Monday, Feb. 08, 1960

BONANZA FROM BILLY

SHOWMAN Billy Rose likes to describe himself as the "Sixth Avenue Medici." Last week he could prove that the statement was no idle boast. In one magnificent gesture, he had given $1,000,000 worth of sculpture to the Bezalel National Museum of Israel.

The modern Medici has stocked his 45-room Manhattan mansion on East 93rd Street with sculptures, now owns some 50-odd pieces that form a handsome compendium of sculpture over the past 130 years. Rose had no plans for parting with any of it until last year, when he got a letter from the mayor of Jerusalem, inquiring about his ideas for the collection and informing him that a local art show had drawn 600,000 visitors. "That spelled hunger," Billy says, "real hunger for art. Why, the total population is only around 2,000,000. It's like 60 million people showing up at the Metropolitan!"

Last fall the America-Israel Cultural Foundation helped arrange a meeting between Rose and Bezalel's boyish, brilliant director, Karl Katz. Katz agreed that the hunger was there, and gave one cogent reason: there is hardly any modern art displayed in the Middle East. Argued Katz: "From Jerusalem you'd have to go west as far as Rome, east as far as Tokyo, and south forever, to find a decent modern collection. This one will fill a tremendous gap." He added that the museum owns 25 acres of barren ground in the geographic center of expanding Jerusalem. "When Katz told me that," Rose recalls, "quick like a train I said, 'Give me five acres for my sculpture.' "

Maze for Money. Once committed, Rose plunged into the project with characteristic energy, planned to make his sculpture's new home in Jerusalem the best money could buy. He retained Isamu Noguchi, a sculptor who doubles in landscape design, to lay out a sloping, five-acre garden adjoining the National Museum where the collection will be displayed on natural rock pedestals in a maze of stone walls, cypresses and jasmine bushes. "When Isamu came up with the maze idea," Billy says, "I knew what he meant right away. I'm an old carney man myself."
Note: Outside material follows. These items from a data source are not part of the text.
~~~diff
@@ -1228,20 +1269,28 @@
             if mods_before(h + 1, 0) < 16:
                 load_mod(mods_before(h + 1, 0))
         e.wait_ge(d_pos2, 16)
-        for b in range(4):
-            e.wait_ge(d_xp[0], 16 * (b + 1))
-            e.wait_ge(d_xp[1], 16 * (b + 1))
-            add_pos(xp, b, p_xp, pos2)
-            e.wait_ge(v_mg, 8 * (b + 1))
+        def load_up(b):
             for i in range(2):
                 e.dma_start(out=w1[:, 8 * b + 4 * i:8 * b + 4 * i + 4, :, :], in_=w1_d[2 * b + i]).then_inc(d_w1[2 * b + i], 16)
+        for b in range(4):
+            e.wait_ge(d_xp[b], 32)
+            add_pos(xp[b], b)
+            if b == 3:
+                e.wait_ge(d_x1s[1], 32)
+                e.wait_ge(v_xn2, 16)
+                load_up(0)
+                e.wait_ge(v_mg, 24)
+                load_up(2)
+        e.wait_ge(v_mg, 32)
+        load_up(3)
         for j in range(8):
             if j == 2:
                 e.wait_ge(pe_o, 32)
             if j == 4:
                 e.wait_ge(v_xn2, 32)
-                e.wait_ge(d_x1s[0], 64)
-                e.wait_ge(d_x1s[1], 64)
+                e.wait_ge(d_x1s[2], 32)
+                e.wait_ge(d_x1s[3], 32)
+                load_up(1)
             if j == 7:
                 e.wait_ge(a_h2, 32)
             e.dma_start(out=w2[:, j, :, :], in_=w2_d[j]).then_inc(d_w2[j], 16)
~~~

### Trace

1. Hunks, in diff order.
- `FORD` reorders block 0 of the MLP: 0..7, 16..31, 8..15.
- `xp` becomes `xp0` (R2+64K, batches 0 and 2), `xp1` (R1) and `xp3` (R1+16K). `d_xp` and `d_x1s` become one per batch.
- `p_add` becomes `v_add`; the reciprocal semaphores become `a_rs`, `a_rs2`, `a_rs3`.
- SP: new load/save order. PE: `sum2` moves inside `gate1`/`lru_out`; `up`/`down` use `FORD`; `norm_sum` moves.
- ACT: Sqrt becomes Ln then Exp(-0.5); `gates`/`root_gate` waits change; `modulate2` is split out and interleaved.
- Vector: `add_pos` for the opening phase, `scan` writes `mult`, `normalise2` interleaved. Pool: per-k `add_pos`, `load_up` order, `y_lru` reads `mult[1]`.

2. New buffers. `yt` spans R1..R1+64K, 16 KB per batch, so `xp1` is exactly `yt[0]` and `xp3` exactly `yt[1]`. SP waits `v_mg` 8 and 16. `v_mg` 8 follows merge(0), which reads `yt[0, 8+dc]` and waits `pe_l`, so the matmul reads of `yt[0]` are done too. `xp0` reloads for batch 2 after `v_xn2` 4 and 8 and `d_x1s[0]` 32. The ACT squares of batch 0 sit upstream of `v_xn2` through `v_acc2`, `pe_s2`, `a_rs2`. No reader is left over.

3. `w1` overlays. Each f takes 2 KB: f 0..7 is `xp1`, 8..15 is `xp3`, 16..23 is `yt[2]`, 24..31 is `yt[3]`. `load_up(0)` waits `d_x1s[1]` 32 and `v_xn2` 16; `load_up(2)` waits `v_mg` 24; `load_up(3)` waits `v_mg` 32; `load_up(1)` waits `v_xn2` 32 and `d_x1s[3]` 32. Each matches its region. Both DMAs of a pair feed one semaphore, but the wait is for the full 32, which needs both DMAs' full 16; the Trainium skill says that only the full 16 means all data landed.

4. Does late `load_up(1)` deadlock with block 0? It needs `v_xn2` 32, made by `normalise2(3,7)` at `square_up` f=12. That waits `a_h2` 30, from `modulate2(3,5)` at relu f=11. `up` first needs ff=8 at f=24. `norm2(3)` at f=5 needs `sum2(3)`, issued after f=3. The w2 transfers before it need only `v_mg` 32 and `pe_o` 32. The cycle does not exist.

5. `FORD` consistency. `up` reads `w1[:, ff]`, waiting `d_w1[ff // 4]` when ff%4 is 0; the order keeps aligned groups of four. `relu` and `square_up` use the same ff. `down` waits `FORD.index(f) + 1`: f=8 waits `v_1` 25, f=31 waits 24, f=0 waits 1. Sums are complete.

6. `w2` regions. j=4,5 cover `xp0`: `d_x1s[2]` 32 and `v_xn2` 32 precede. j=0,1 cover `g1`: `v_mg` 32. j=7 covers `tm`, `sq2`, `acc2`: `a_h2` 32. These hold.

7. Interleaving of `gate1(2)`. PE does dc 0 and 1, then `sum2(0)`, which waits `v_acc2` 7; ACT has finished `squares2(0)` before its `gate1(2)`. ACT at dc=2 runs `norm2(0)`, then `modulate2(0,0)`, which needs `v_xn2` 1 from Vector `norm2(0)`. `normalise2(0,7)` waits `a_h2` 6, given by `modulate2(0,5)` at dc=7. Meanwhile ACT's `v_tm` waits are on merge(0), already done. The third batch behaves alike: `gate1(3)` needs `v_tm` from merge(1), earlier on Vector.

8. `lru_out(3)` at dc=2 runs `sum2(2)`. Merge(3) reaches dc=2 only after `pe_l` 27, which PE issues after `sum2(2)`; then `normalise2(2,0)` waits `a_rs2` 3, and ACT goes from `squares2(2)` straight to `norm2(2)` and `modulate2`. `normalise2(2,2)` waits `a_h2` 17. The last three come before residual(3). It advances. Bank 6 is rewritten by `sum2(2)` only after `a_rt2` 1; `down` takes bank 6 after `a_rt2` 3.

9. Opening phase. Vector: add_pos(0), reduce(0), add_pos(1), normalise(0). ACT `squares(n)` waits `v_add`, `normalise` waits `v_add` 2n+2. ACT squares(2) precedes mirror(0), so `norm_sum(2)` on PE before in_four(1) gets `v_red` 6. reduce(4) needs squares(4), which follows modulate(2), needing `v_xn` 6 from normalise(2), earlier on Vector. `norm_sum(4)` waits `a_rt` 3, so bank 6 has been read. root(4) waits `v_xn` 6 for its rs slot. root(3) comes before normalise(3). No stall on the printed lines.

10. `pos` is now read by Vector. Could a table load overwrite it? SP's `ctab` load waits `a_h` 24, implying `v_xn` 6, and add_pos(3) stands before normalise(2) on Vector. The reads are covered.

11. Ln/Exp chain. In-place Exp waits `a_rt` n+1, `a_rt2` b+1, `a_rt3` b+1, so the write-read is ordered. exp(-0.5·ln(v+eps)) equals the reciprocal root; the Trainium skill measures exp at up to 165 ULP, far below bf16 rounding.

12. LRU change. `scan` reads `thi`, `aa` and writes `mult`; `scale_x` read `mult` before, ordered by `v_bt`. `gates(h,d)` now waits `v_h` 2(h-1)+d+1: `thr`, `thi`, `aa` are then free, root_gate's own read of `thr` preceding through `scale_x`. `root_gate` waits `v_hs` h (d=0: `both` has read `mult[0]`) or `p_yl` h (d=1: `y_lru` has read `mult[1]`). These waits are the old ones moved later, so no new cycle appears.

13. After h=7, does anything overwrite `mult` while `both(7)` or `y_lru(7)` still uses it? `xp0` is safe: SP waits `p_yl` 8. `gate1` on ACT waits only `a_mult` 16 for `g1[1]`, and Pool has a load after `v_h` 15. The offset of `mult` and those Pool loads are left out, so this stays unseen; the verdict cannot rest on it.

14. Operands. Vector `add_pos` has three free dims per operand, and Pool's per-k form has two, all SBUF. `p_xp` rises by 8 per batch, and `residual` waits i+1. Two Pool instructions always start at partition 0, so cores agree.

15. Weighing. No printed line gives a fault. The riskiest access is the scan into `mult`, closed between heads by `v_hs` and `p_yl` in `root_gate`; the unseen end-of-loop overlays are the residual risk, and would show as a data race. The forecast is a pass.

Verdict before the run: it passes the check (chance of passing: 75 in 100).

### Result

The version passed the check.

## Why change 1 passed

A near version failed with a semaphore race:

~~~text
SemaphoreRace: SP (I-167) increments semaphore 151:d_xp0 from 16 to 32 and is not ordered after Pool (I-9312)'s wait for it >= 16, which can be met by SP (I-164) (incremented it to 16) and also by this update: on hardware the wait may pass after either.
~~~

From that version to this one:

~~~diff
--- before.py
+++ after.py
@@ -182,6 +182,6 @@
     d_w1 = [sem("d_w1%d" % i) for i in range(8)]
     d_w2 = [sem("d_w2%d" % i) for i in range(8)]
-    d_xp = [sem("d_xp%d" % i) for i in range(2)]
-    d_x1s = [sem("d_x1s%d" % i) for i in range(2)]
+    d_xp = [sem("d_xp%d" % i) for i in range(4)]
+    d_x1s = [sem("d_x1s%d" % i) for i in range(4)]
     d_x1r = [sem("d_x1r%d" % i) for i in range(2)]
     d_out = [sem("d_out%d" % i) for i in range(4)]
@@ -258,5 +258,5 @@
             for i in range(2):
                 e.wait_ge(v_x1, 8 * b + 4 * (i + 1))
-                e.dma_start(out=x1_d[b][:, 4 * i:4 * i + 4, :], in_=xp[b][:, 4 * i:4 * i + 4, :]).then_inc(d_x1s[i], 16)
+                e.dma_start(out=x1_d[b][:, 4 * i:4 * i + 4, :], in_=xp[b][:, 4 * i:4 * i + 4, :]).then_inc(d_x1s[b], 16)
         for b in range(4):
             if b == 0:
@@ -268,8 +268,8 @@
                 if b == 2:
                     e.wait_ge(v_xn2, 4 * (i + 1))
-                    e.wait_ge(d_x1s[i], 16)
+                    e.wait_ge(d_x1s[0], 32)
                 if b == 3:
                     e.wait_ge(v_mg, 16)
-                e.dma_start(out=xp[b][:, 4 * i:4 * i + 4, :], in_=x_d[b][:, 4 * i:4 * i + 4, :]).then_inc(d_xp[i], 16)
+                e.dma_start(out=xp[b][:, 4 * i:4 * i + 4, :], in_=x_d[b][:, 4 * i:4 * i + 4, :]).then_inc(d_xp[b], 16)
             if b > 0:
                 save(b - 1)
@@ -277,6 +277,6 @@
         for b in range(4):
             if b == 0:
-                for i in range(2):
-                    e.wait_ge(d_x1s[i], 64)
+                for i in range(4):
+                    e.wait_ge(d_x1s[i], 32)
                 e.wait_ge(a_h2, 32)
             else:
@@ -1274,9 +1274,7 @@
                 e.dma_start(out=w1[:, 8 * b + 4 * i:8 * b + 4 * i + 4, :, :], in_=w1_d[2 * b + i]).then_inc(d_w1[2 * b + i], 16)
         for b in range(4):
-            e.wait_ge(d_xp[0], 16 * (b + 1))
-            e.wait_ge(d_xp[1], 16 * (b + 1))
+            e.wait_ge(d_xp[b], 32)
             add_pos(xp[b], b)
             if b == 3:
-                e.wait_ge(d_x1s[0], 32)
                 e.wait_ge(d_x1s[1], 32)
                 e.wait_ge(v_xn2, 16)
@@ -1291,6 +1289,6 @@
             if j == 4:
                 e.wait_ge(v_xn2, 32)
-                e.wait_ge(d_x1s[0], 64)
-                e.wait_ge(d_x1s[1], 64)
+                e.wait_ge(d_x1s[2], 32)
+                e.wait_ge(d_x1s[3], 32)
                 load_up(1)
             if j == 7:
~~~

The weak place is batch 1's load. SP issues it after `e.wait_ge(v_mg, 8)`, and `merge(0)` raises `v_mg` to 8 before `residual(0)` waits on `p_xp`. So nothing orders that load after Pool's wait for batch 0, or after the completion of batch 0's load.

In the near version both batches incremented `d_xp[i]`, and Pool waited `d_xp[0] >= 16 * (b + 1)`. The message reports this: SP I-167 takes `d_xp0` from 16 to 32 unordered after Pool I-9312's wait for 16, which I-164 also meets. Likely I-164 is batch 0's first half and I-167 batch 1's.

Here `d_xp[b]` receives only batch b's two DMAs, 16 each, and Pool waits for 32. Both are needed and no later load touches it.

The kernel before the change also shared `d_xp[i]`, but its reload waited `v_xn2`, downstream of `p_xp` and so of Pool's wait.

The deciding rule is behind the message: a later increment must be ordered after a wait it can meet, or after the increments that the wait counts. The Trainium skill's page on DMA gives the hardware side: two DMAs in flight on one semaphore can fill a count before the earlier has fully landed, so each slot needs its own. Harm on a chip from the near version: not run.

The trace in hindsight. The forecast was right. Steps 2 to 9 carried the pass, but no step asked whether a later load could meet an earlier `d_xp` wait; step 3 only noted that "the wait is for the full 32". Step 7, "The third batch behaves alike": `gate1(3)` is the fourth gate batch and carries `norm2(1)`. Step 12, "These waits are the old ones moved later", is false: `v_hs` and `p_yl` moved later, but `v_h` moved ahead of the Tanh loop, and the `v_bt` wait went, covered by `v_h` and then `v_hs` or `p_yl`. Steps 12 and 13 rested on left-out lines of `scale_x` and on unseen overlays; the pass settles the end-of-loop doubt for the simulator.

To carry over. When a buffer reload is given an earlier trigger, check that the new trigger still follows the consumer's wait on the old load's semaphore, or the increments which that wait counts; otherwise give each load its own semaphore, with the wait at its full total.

In Manhattan last week, Billy happily gave Director Katz a conducted tour of the treasures that will soon be his. The statues dwarf their diminutive owner. In the entry Hugo Robus' green bronze Song seemed about to chirp a childish "May I take your coat?" At one side of the powder room stood Nadelman's painted bronze Woman, attentive as a lady-in-waiting. At the other side arched Robus' rainbowlike, semi-abstract Woman Washing Her Hair. The washroom offered a brace of sporting dogs by Hunt Diederich, and in its paneled lounge stood Epstein's mournful, supplicating Hannah.
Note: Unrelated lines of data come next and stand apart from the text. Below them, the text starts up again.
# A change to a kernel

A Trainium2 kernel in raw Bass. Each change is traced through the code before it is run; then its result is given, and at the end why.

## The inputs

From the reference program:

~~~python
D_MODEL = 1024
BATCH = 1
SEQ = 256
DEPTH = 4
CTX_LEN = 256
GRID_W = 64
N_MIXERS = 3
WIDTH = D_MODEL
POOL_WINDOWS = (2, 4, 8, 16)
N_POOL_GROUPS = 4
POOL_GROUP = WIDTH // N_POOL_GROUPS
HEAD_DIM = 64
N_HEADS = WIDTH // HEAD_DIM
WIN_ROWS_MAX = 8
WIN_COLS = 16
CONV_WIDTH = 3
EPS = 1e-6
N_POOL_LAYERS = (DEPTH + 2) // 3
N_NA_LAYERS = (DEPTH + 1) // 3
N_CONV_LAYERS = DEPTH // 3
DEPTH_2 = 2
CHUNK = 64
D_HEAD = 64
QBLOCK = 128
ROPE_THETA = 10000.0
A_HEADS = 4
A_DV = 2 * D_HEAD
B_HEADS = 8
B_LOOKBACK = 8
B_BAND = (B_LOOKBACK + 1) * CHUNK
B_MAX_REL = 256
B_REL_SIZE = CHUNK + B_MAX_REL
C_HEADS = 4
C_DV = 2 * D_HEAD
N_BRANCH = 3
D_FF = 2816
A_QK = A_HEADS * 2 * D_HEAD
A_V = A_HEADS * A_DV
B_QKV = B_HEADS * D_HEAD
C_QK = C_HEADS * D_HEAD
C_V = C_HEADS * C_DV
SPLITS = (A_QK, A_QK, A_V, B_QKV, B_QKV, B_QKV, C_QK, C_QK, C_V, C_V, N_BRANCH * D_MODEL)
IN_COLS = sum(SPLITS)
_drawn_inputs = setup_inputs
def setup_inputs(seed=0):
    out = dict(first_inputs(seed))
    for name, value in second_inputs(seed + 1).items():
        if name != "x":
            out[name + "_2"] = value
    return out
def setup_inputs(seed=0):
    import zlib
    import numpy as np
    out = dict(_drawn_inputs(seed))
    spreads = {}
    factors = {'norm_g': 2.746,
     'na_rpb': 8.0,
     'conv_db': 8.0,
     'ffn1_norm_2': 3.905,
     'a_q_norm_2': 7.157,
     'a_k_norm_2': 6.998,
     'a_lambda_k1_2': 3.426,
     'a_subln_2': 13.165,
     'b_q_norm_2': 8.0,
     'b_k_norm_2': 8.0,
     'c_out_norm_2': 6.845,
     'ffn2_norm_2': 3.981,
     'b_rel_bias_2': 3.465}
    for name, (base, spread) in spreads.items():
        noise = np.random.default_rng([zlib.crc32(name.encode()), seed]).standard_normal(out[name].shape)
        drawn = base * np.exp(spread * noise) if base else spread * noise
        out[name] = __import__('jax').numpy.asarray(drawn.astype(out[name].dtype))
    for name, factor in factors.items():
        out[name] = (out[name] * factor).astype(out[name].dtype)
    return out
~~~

The main hall opposite the broad winding stairway held Rodin's mighty and miserable Adam, an 8-ft.-high study in human splendor and spiritual loss. Opposite him, Maillol's Chained Liberty strainingly strode. Scattered about the palatial apartments were figures by Archipenko, Zadkine, Zorach, Jose de Creeft, Koren Der Harootian, Nathaniel Kaz, Viani, and Reg Butler. The study contained a miniature judges' bench in rosewood, serving as a pedestal for eleven Judges and Advocates by Daumier. In the garden Antoine Bourdelle's huge, agonized bronze Warrior hacked and thrust.

The only main room entirely bare of sculpture was the busy one fitted up as a one-man stock exchange, complete with both Dow-Jones and N.Y. Stock Exchange tickers, where Billy speculates in regal solitude (Rose began his career at 17 as a shorthand stenographer for that dean of speculators, Bernard Baruch). Shrugging back the shawl collar of his bulky white cardigan to expose the embroidered red "B.R." on the breast of his black polo shirt, Rose said he hoped to fill the empty places in his mansion with more antique furniture. As for his garden: "I may glass that in and build a swimming pool, if it's not too expensive, for warming my old bones. Nobody pampers me; I got to pamper myself."

Quick to admit that his collection is far from comprehensive, Billy plans to augment it with new purchases. He has his eye on works by Picasso, Arp, Moore, Lehmbruck and Brancusi. Last week he announced another collector's gift of Chaim Gross's The Performers, said he would "adore to get more contributions." He concedes that he will miss his host of silent, carved and cast friends. But at 60, Billy is thinking of posterity and has no regrets. Says he: "What was I going to do with these two-ton knickknacks--leave them to my sister Polly?"